8b is provided. Further, the motor stator 56 is radially integrally provided with a plurality of protrusions 56a that press against the inner circumferential surface of the shell 51 similarly to the bearing support 58. These protrusions 56a or the bearing support 58
The projections 58a are formed in different shapes so that the rotation center of the compression mechanism assembly 53 coincides with the rotation center of the motor rotor 57 and is eccentrically vertically upward from the center of the shell 51. Note that in the figure, the symbols 01 and 0□ indicate the center of the shell 51 and the rotation center of the compression mechanism assembly 53, respectively.

In the scroll compressor configured in this manner, by positioning the central axis A of the compression mechanism assembly 53 vertically above the central axis B of the shell 51, an oil sump with a wide space below the compression mechanism assembly 52 is created. 52 can be formed.

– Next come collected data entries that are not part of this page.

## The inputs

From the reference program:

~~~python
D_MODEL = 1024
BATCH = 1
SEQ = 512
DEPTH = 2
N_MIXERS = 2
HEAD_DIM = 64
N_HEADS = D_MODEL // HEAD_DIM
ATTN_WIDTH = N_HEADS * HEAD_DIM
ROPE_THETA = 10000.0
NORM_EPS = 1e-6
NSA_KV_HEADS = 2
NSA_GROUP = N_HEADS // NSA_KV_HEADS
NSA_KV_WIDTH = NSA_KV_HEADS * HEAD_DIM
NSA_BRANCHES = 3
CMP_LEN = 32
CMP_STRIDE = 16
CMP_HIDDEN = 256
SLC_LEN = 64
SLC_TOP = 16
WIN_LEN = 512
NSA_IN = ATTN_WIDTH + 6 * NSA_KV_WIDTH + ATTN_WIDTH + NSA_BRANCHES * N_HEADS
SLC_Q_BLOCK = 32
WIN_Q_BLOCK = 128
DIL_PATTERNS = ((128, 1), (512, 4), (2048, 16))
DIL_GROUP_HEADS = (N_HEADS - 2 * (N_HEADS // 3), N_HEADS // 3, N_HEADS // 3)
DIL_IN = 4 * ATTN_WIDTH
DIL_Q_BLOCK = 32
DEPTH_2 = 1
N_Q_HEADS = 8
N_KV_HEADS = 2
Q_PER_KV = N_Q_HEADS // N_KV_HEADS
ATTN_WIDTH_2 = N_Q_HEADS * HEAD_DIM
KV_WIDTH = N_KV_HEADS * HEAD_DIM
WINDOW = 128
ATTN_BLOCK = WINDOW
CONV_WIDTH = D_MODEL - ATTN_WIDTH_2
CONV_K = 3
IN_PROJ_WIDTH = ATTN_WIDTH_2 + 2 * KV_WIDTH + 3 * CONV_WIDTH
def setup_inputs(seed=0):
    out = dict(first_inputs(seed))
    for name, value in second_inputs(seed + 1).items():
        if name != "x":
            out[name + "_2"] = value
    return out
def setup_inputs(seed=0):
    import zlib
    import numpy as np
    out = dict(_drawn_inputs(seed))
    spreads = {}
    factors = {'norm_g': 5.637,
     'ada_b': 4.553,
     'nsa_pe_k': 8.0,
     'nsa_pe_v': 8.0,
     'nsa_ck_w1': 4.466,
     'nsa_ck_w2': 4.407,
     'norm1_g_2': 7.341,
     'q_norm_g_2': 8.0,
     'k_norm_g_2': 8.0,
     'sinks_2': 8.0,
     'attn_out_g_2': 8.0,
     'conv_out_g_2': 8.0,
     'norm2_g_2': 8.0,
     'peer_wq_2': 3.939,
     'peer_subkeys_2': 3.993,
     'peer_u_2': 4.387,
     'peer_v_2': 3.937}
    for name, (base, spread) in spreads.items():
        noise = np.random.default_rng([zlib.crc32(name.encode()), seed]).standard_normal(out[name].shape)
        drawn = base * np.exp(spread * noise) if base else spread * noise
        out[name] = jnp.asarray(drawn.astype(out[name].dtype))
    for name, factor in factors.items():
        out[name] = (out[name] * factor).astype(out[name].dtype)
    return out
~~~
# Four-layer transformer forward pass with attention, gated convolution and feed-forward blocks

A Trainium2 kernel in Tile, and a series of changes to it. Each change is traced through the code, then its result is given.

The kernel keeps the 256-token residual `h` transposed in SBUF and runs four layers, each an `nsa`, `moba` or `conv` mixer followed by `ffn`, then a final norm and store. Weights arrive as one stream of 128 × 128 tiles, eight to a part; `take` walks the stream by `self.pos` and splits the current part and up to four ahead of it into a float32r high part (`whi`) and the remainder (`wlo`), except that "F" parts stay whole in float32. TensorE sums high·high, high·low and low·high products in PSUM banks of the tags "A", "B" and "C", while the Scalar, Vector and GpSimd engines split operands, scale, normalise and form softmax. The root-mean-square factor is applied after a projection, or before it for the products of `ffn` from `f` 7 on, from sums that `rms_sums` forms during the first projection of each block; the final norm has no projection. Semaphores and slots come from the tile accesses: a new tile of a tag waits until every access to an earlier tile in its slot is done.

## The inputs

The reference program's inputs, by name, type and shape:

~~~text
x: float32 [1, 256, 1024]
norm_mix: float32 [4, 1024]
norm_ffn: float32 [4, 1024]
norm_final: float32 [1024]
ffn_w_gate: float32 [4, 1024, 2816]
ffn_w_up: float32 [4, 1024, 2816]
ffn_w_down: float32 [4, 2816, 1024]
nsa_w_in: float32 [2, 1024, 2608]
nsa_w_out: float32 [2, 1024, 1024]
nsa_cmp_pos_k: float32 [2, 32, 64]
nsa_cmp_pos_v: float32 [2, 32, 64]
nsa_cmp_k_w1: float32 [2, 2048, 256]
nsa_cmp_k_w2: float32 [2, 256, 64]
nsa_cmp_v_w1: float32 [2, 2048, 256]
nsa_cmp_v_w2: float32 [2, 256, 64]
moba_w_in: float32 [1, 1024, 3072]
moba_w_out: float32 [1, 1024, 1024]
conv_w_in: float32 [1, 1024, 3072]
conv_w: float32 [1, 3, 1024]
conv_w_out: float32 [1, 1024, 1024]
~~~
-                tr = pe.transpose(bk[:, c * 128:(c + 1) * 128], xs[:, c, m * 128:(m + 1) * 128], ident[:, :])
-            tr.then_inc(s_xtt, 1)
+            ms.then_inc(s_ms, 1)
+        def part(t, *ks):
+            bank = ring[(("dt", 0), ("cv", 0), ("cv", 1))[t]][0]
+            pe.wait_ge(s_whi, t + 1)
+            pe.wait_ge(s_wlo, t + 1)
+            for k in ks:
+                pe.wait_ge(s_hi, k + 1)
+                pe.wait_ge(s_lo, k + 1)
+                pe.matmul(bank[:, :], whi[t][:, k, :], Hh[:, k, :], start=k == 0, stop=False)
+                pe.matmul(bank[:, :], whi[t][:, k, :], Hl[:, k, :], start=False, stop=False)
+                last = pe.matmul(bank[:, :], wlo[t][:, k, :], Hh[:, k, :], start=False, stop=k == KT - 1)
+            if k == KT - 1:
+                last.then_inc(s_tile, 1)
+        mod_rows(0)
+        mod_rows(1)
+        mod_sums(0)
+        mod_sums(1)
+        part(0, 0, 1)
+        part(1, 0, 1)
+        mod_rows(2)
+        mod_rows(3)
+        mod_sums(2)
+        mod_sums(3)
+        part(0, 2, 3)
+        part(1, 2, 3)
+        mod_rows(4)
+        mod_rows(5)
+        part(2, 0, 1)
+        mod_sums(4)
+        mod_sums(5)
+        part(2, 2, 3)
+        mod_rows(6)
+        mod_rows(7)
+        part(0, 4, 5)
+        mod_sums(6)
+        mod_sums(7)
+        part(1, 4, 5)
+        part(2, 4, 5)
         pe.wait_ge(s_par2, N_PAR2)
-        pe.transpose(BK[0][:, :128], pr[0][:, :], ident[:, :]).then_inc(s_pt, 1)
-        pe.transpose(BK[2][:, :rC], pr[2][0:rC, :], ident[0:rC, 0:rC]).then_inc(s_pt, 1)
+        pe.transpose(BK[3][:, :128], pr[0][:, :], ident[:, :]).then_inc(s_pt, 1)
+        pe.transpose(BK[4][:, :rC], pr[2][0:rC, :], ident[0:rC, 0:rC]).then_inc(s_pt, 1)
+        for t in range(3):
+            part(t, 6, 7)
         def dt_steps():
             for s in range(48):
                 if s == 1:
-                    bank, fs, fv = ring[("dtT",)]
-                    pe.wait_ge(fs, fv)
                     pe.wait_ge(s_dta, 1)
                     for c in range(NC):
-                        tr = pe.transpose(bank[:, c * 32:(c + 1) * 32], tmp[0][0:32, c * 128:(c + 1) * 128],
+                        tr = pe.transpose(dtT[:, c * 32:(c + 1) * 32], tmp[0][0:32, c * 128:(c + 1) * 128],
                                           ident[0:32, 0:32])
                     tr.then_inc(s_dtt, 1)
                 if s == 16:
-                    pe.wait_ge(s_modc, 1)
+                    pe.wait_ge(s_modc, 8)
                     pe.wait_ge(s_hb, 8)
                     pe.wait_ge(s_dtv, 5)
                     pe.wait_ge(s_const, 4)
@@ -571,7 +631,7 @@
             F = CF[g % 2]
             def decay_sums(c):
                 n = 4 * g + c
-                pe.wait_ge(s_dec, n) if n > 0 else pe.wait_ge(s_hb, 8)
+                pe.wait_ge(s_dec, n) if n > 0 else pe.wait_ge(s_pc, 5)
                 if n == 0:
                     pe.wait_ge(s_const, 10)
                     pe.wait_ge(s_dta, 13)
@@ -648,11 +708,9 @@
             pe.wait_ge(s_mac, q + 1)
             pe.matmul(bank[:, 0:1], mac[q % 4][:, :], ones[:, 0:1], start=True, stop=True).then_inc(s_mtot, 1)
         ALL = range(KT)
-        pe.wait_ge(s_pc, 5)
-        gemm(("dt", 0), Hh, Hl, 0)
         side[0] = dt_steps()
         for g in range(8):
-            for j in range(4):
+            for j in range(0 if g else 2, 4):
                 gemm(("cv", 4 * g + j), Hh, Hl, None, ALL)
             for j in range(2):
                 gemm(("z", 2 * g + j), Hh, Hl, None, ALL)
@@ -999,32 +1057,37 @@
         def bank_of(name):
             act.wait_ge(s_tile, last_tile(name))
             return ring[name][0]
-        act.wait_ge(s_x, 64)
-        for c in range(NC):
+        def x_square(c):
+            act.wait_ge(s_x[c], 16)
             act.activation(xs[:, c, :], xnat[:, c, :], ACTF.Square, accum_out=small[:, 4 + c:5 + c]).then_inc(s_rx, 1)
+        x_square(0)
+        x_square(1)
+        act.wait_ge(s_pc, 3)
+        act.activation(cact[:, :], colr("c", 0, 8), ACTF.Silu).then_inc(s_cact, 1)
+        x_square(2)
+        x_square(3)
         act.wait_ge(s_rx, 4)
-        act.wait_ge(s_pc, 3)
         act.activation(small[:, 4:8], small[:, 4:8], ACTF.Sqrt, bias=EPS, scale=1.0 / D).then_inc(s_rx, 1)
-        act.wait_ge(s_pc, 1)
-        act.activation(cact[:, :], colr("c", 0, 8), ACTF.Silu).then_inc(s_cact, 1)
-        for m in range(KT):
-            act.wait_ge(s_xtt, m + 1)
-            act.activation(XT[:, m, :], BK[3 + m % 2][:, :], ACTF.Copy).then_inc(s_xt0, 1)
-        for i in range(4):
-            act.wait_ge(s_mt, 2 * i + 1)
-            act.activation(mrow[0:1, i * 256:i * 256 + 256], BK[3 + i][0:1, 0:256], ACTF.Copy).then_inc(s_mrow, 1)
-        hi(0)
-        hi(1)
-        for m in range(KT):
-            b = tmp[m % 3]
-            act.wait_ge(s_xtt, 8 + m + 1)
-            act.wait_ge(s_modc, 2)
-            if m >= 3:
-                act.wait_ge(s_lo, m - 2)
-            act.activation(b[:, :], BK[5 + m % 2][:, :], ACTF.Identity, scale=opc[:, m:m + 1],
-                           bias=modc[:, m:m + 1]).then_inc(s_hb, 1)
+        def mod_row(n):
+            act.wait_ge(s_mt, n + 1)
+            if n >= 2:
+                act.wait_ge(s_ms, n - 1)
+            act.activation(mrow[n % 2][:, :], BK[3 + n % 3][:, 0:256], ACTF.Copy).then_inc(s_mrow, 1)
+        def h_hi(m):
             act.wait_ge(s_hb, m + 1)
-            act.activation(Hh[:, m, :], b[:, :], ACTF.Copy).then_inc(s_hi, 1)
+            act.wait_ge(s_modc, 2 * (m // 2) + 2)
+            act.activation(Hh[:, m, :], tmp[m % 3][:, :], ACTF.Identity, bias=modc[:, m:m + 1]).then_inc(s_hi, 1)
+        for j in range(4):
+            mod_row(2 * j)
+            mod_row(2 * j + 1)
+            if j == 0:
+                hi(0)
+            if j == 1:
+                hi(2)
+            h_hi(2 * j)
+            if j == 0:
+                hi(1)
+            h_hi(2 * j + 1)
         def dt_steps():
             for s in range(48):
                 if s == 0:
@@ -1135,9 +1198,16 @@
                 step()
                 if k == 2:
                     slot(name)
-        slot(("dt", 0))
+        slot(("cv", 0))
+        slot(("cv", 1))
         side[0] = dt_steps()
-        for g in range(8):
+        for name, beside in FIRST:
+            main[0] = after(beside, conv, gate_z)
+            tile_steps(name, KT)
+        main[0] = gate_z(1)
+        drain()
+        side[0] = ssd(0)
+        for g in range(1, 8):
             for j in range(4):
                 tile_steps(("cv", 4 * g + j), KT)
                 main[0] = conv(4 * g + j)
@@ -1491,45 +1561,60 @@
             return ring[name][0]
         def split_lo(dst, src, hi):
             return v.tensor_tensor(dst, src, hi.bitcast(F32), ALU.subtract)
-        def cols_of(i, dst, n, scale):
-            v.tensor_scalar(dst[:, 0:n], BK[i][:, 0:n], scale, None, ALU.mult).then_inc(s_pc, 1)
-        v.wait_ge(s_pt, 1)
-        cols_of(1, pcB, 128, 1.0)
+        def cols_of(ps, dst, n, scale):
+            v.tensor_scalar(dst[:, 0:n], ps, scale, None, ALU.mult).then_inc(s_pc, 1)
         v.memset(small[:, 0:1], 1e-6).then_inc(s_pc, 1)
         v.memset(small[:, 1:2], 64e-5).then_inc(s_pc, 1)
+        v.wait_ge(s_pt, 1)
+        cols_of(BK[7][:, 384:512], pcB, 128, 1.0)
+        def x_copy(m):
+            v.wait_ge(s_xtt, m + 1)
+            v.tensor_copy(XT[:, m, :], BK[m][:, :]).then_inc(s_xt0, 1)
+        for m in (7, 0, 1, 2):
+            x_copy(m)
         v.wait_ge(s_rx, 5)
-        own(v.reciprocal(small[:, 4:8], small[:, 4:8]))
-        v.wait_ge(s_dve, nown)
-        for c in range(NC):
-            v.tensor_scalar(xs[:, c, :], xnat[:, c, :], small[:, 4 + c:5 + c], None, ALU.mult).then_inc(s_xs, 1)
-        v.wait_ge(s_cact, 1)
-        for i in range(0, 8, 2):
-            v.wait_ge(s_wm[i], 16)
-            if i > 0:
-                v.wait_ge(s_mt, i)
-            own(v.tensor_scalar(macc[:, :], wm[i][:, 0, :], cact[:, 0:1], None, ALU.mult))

Therefore, in the present invention, it is possible to secure a sufficient amount of oil in the oil reservoir 52 to lubricate each bearing sliding portion. Further, even if the oil in the oil reservoir 27 increases during operation, the rise in the oil level can be suppressed.

〔Effect of the invention〕

As explained above, according to the present invention, there is provided a cylindrical shell having an oil reservoir at the bottom and a central axis extending in the horizontal direction, and two cylindrical shells provided inside the shell and each assembled eccentrically with respect to the other. a compression mechanism assembly having two scrolls and a motor for driving one of these scrolls, and the central axis of the compression mechanism assembly is eccentrically positioned vertically above the central axis of the shell, so that compression An oil sump with a large space can be formed below the mechanism assembly. Therefore, sufficient oil can be secured in the oil reservoir to lubricate the sliding parts of each bearing, thereby preventing burnout of the sliding parts of the bearings due to a decrease in oil viscosity due to refrigerant infiltration into the oil. be able to. In addition, even if the oil in the oil sump increases, the rise in oil level can be suppressed, so the balancer no longer stirs the oil as in the past, preventing performance deterioration due to increased load on the compressor. You can also do it.

[Brief Description of the Drawings] Fig. 1 is a sectional view showing a scroll compressor according to the present invention;
Figures 2, 3, and 4 are a sectional view taken along the nn line in Figure 1, a sectional view taken along the fir-1111 line, a sectional view taken along the fV-TV line, and Figure 5 (al to fdl indicate the operation of the scroll compressor. FIG. 6, which is a diagram for explaining the principle, is a sectional view showing a conventional scroll compressor. 51 Shell, 52 Oil sump, 53.
... Compression mechanism assembly, 54... Fixed scroll,
55... Rocking scroll, 56... Motor stator, 57... Motor rotor, A, B... Center axis line. 2nd A, B; middle tσ @ winter 3rd figure 5th figure 4th figure 6- figure

Claims (1)

[Claims] A cylindrical shell having an oil reservoir at its bottom and a center axis extending horizontally, two scrolls installed inside this shell and each assembled eccentrically to each other, and one of these scrolls. a compression mechanism assembly having a motor for driving the scroll compressor, the center axis of the compression mechanism assembly being eccentrically positioned vertically above the center axis of the shell.